While Rio Grande Watermaster, Rubinstein was instrumental in finding a solution to a longstanding Rio Grande water debt by Mexico to the United States, conferring as a top negotiator with both Washington, D.C. government officials as well as those in Mexico to establish a water repayment schedule by Mexico to the United States. The nations share water from the Rio Grande and the Colorado River under a 1944 treaty. The final payment on the debt came in 2005.
"Having lived along the border and understanding our culture gave me the ability to interact in that environment and work with the officials from Mexico and the people being impacted. Being able to work in a cooperative manner and finding a path forward was most enjoyable," he said.
Texas' environmental future
Rubinstein is proud that the TCEQ passed its recent Sunset Review, an appraisal of each state agency conducted every 12 years in Texas to determine an agency's continuation, but projects that over the next few years the agency will need to focus on implementing enhancements the review recommended to improve some of its processes.
Although the state compiles and maintains comprehensive projection plans on a 50-year horizon for the state's water needs, the availability of water is still one of several environmental challenges Texas will continue to face in the future, he said.
"As we continue to grow, we continue to grow the demand for water. So finding better ways to use water is going to be a continuous challenge for Texas, highlighted even more when we have droughts like the one we are experiencing right now. We have to find better ways to develop water, manage it and conserve it," he said.

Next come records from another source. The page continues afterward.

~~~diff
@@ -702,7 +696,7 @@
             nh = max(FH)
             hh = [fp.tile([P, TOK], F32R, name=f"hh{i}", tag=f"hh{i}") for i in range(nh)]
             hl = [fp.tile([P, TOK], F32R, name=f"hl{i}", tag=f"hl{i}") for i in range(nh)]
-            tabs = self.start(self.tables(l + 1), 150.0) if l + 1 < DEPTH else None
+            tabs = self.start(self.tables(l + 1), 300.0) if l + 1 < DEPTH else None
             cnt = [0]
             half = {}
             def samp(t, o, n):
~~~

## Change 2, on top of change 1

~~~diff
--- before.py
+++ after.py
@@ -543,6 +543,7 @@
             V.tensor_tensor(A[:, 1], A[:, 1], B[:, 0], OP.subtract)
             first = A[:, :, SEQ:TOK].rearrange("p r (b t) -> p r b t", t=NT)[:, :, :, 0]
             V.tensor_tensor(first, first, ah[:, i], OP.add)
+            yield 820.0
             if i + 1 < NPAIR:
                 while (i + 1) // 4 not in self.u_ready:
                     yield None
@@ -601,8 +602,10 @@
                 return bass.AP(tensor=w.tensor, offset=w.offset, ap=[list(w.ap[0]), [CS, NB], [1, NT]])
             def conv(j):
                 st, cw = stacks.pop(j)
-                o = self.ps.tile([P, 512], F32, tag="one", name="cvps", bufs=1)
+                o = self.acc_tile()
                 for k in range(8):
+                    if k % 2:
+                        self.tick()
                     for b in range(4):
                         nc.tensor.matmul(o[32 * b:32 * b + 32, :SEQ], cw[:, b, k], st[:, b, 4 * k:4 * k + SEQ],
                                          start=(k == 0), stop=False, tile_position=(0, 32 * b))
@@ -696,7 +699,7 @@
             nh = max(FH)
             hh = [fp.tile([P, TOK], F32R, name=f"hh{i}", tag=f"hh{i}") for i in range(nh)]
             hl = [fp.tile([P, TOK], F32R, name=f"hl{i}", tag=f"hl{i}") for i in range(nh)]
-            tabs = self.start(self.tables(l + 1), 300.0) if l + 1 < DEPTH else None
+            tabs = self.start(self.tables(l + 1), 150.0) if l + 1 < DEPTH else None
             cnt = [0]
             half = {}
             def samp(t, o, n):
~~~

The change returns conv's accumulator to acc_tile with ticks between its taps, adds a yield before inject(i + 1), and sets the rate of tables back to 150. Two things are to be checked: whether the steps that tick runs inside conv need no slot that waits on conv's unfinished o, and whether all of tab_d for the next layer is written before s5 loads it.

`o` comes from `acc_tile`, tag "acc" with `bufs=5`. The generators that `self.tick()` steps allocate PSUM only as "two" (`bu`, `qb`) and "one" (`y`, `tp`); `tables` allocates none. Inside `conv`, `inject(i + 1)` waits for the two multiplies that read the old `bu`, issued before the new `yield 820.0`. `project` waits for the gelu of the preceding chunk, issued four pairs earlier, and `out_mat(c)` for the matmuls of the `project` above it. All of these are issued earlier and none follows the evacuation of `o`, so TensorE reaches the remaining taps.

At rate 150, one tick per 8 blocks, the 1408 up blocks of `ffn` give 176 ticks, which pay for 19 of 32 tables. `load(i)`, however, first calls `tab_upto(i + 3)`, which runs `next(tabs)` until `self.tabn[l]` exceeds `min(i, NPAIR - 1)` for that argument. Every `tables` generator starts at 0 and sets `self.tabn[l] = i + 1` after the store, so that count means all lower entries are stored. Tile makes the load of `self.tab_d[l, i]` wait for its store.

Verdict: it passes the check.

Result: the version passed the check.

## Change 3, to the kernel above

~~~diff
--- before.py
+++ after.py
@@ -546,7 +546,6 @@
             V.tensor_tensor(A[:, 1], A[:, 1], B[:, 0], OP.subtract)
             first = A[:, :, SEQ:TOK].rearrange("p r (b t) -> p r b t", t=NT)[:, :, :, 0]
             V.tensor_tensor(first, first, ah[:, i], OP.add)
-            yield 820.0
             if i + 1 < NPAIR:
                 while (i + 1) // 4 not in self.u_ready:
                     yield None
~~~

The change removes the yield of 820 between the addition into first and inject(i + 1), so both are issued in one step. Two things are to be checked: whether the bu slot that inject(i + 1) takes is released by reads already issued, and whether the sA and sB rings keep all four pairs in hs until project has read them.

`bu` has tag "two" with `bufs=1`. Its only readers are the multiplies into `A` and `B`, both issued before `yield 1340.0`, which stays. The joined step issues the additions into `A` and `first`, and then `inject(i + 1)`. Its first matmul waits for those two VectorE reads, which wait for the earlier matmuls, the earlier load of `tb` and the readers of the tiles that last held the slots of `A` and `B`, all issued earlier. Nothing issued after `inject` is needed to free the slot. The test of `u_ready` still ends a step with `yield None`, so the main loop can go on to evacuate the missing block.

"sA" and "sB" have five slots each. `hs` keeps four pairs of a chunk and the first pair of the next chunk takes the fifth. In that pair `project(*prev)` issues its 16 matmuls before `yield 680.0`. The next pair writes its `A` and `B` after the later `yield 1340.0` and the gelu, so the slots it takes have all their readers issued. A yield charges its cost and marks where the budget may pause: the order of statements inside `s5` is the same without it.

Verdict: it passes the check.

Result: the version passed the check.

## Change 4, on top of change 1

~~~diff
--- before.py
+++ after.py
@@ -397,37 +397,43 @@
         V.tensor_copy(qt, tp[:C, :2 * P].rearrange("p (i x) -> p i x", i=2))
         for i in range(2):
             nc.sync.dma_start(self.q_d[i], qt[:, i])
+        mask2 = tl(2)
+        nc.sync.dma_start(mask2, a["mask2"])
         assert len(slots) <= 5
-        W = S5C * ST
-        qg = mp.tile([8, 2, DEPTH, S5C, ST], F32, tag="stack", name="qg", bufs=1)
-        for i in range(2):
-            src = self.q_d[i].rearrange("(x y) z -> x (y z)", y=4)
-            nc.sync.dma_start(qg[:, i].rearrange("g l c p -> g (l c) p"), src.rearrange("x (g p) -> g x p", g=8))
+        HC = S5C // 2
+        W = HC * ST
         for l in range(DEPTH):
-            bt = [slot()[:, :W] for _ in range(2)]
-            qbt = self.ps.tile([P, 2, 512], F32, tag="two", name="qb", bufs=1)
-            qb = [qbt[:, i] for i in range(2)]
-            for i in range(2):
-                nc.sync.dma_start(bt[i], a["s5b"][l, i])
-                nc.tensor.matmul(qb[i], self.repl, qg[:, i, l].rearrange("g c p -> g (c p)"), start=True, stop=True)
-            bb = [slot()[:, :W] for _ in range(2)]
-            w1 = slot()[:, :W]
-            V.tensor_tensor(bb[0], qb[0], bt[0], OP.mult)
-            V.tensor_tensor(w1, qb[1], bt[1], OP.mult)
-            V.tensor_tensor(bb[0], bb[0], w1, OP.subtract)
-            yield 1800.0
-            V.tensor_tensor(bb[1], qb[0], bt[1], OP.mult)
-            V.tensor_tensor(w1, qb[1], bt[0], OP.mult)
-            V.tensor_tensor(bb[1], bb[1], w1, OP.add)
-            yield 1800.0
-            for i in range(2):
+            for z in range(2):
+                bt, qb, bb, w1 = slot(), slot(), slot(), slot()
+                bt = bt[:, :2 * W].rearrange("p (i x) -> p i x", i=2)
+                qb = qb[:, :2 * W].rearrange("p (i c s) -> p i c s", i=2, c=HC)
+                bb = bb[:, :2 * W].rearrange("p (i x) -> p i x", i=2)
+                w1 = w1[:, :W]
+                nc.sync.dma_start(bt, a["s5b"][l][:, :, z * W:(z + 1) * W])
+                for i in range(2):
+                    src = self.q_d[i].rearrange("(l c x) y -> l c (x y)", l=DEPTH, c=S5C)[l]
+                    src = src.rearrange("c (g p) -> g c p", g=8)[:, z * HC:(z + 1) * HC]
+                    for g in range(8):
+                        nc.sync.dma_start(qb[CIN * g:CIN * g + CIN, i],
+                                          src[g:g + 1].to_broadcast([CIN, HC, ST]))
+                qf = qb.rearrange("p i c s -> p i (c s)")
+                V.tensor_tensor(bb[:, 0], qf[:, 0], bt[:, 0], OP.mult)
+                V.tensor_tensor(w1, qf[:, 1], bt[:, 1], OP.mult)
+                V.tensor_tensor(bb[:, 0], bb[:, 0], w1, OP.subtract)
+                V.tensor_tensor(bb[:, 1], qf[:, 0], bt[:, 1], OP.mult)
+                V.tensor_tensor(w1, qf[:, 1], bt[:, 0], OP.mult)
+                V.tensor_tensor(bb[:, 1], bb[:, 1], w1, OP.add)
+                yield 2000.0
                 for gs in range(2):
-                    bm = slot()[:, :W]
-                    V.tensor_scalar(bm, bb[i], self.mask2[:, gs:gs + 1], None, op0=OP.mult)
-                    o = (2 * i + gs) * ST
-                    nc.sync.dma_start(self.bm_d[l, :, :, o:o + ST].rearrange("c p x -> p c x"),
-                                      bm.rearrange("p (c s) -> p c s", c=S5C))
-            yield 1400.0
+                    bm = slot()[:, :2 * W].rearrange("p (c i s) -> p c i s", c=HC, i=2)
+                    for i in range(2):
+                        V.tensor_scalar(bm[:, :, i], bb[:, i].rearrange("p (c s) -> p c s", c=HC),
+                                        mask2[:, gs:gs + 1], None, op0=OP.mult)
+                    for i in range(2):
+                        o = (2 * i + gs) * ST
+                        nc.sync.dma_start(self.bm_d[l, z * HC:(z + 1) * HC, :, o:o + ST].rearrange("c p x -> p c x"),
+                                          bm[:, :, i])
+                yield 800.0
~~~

"We don't view one or the other as one has to lose before the other one can win. You can have economic development and at the same time protect the environment," he said. "We've been able to grow economically and still have huge success stories throughout the state in reducing ozone concentrations and nitrogen oxide emissions and improvements in water quality. It shows that if you have proper permitting and you are able to allow an economic project go forward but do it in a responsible and sensible manner where you have safeguards to protect the environment - that it can and does work."

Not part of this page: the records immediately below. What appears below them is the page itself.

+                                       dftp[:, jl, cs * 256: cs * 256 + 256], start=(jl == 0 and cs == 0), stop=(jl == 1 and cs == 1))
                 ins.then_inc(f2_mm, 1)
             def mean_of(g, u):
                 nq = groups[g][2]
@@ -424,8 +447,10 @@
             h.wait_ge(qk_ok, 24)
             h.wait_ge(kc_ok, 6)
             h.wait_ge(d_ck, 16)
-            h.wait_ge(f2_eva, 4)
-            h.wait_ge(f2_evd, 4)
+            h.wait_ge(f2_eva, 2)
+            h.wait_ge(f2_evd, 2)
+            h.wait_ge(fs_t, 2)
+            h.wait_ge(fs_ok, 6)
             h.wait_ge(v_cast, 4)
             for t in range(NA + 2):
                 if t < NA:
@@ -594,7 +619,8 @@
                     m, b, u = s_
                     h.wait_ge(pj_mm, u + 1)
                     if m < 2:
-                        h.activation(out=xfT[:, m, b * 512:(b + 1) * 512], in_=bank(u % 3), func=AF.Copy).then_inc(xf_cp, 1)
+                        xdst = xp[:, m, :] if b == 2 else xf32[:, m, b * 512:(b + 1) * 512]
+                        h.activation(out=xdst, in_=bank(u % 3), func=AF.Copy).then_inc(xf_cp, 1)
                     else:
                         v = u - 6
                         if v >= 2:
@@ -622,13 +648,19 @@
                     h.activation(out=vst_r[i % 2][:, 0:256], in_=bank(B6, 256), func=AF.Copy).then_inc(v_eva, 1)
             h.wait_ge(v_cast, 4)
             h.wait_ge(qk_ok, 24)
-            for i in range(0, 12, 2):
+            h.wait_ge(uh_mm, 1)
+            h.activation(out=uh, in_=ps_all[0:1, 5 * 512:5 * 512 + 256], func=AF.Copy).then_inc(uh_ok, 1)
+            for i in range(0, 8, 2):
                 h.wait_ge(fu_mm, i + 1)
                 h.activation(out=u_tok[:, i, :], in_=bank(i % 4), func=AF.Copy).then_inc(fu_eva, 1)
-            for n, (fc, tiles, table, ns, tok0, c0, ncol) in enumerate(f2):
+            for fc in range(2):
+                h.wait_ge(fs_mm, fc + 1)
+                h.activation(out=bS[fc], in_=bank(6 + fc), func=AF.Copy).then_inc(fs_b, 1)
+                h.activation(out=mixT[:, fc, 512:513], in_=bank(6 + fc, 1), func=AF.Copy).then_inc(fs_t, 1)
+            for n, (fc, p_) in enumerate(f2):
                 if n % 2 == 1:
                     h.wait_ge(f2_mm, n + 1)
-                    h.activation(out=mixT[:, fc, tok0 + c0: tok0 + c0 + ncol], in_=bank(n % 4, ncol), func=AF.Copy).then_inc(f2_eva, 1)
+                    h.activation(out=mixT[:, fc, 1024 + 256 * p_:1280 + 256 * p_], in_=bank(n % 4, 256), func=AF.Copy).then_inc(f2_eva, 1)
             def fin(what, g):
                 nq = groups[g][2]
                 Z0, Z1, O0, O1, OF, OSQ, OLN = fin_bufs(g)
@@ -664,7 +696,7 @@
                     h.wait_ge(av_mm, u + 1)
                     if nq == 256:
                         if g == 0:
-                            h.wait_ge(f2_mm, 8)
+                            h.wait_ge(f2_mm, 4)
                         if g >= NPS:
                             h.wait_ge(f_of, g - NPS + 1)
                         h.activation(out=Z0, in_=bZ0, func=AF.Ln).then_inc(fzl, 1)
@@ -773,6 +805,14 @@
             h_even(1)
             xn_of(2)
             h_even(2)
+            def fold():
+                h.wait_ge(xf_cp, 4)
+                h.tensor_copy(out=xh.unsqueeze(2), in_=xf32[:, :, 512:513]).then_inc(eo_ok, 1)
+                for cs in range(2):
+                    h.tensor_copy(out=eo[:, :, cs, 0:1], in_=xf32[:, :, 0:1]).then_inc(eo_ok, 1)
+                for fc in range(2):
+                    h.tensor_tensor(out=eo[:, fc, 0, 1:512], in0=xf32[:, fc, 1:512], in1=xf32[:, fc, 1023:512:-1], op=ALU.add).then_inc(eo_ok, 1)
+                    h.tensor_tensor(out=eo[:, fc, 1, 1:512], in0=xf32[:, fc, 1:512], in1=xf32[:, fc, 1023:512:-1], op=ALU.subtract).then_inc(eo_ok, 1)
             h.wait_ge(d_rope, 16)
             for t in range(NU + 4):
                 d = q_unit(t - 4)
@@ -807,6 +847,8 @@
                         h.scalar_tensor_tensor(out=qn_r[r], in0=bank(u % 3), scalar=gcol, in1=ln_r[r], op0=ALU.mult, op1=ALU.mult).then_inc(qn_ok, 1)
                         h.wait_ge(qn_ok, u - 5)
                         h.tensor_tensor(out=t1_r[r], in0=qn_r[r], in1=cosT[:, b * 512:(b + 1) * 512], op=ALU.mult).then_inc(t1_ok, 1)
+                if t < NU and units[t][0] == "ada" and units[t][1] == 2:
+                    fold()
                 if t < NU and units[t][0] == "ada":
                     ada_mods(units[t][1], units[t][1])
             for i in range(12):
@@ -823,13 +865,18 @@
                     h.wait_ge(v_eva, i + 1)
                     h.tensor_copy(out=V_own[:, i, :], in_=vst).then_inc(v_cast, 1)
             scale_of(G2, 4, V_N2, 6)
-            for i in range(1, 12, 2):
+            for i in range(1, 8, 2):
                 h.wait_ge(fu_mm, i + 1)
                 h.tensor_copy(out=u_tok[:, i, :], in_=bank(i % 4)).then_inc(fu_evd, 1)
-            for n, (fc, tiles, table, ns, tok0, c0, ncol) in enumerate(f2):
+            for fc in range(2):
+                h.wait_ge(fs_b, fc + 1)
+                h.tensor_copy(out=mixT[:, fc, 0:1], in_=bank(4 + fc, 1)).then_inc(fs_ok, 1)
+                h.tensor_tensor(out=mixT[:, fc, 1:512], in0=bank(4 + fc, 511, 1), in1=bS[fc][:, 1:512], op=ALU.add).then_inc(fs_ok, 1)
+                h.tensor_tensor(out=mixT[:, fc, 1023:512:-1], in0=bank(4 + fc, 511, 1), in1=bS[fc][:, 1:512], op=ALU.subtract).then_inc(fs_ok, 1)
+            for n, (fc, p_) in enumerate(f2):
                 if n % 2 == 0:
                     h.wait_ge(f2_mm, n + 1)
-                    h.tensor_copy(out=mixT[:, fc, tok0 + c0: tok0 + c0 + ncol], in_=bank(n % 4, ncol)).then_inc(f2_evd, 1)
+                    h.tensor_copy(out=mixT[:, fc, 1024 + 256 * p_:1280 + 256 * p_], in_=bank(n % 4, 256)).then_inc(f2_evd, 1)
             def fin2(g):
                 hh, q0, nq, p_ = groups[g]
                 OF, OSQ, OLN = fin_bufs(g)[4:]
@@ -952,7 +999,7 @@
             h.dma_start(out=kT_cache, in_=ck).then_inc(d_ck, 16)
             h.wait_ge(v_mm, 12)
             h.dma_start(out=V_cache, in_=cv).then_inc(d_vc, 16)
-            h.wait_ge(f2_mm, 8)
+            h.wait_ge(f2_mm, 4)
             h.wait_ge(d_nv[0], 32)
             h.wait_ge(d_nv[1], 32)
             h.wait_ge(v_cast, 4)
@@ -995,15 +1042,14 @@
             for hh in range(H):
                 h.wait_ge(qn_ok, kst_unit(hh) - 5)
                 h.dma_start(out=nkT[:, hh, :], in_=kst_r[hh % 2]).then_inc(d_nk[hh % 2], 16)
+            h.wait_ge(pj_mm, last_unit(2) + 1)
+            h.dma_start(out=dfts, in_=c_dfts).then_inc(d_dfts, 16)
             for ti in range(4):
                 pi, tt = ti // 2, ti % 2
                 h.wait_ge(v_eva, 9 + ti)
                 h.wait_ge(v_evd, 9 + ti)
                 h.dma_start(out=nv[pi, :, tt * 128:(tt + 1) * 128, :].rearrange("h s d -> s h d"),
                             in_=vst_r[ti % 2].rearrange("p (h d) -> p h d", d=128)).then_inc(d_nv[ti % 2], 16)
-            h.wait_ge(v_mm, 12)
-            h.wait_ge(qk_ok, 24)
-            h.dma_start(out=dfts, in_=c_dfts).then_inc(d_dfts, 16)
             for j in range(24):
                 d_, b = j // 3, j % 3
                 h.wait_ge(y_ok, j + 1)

A bright future for UTPA students
Rubinstein said he was proud to learn about UTPA's sustainability efforts on its campus.
"It makes you aware of what you can do within the campus itself in going forward and applying what you learn to provide solutions to real world problems," he said.
Rubinstein touted the valuable skill sets Valley students develop living along the border, including bilingualism and increased cultural competency, and encouraged students to take advantage of the opportunities that are now available to them to pursue an education and develop real life experiences through internships.
"I can't tell you how many folks we have taken on in the various internship programs that we have whenever we have an opening. You already know them when they come for an interview. They come with a better skill set because they already understand what we do as an agency," he said.
Graduates from new degree programs being offered by UTPA, like the one in environmental science, will find an increasing number of jobs not only nationally but locally either with government in a regulatory capacity or in the private sector as consultants or with environmental advocacy groups, Rubinstein said.
When he came out of high school, Rubinstein said the future did not appear as hopeful for Valley students because there weren't as many opportunities open to them as there are now.
"I wondered, 'Am I going to be able to find a job for what I want to do, can I get a quality education?' Now I know that in every sense of the word you absolutely can. I think Pan American is a huge reason why we are able to now have those opportunities. You can't help but be proud of that, " he said.